Coping With A New Diagnosis: We’re Still Climbing

For the most part, the following post is a letter to my family and friends that I am sharing publicly. As a private person I wrestle the notion to share or not to share, but in this instance I believe transparency is important.

This week my families life changed. The rest of our lives will be different everyday. The way I think about my families health and well-being was totally altered. When I close my eyes to ponder what has just taken place I hear Langston Hughes words from his famous poem being recited in the back of my mind.

Mother to Son

Well, son, I’ll tell you:
Life for me ain’t been no crystal stair.
It’s had tacks in it,
And splinters,
And boards torn up,
And places with no carpet on the floor—
But all the time
I’se been a-climbin’ on,
And reachin’ landin’s,
And turnin’ corners,
And sometimes goin’ in the dark
Where there ain’t been no light.
So boy, don’t you turn back.
Don’t you set down on the steps
’Cause you finds it’s kinder hard.
Don’t you fall now—
For I’se still goin’, honey,
I’se still climbin’,
And life for me ain’t been no crystal stair.

Langston Hughes

I am not ashamed. There is not pity party going on in my home. We face life head on. We climb over hills. We reach mountain peaks and we learn to cope with challenges. We don’t dwell on obstacles; instead, we learn how to cope in the midst of storms.

At this time, I also realize there are experiences in my life that have prepared me for this situation. Thankfully, I am ready.

So, what’s the diagnosis? My daughter with Sickle Cell Disease was diagnosed with Juvenile Diabetes also known as Type I. Honestly, I had already prepared myself for it’s possibilities years before I married my husband and had children. You see, I was aware that this disease would be in our genetic makeup. I tried to prevent it by living healthy and trying to teach my children to eat right. They exercised, rarely ate sweets, and love vegetables. Sometimes, even the best efforts cannot change what is inevitable.

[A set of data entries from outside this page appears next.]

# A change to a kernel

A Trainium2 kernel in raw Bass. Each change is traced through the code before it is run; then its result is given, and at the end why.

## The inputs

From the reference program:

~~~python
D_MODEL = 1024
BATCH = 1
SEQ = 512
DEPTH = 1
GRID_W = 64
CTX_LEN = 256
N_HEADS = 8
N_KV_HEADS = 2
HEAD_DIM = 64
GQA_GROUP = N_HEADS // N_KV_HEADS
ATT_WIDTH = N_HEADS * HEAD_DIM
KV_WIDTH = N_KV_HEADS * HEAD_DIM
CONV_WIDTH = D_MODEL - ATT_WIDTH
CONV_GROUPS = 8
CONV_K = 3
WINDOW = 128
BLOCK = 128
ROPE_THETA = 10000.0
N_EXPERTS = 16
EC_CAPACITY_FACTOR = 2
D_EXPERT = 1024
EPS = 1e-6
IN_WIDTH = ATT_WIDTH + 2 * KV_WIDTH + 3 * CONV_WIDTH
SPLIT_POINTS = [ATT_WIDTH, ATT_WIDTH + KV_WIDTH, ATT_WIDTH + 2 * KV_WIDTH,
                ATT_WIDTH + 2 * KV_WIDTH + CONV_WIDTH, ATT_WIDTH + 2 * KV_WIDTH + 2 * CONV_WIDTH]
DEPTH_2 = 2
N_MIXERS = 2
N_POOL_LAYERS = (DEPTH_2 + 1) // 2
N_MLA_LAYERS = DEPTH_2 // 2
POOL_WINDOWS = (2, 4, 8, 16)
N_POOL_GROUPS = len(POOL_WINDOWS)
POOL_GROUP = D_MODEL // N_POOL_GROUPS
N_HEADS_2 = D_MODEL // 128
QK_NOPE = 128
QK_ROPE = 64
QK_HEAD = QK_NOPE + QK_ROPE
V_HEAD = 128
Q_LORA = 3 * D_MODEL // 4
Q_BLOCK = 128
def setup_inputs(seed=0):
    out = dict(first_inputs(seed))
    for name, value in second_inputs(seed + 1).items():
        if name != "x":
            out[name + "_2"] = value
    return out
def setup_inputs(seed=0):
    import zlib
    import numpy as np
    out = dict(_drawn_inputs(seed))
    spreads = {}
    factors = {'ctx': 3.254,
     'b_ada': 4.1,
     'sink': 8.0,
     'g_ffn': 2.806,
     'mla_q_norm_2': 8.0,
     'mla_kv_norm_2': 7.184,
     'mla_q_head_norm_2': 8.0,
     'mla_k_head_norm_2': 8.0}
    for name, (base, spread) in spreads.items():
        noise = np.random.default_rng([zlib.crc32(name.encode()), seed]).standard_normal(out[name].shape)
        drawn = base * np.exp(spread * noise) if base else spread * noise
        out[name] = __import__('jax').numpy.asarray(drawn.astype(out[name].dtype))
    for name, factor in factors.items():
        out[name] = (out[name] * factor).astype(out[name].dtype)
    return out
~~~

Although I am disappointed. I believe that by learning as much as I can about this disease and how to manage it properly we will triumph. The efforts I put into gaining knowledge and being proactive and open-minded will not only make me a better mother, but also a better wife. I am not angry, initially the news hurt, a lot. Yes, I even shed a few tears once I thought about the responsibility involved. However, I am thankful that I know what’s going on with my daughter’s health. I’m grateful that her fatigue and excessive fluid intake and urination has an explanation. Truthfully, I was much more prepared for this diagnosis than Sickle Cell Anemia because I had no clue that my spouse and I carried the SCD trait. But I knew that I could have a child with diabetes just because of genetics and even though the odds were slim, it happened.

I feel like this diagnosis is one of the torn up boards that Hughes mentions in his poem. But it will all be fine because just like we make sure our daughter’s sickle cell is taken care of, we will also make sure her diabetes is also in check. This is us reachin’ landin’s, And turnin’ corners. Even though having both of these diseases at the same time is rare, we keep going even in dark uncharted territory. Yes, it is hard but we’re still climbin’ up this mountain.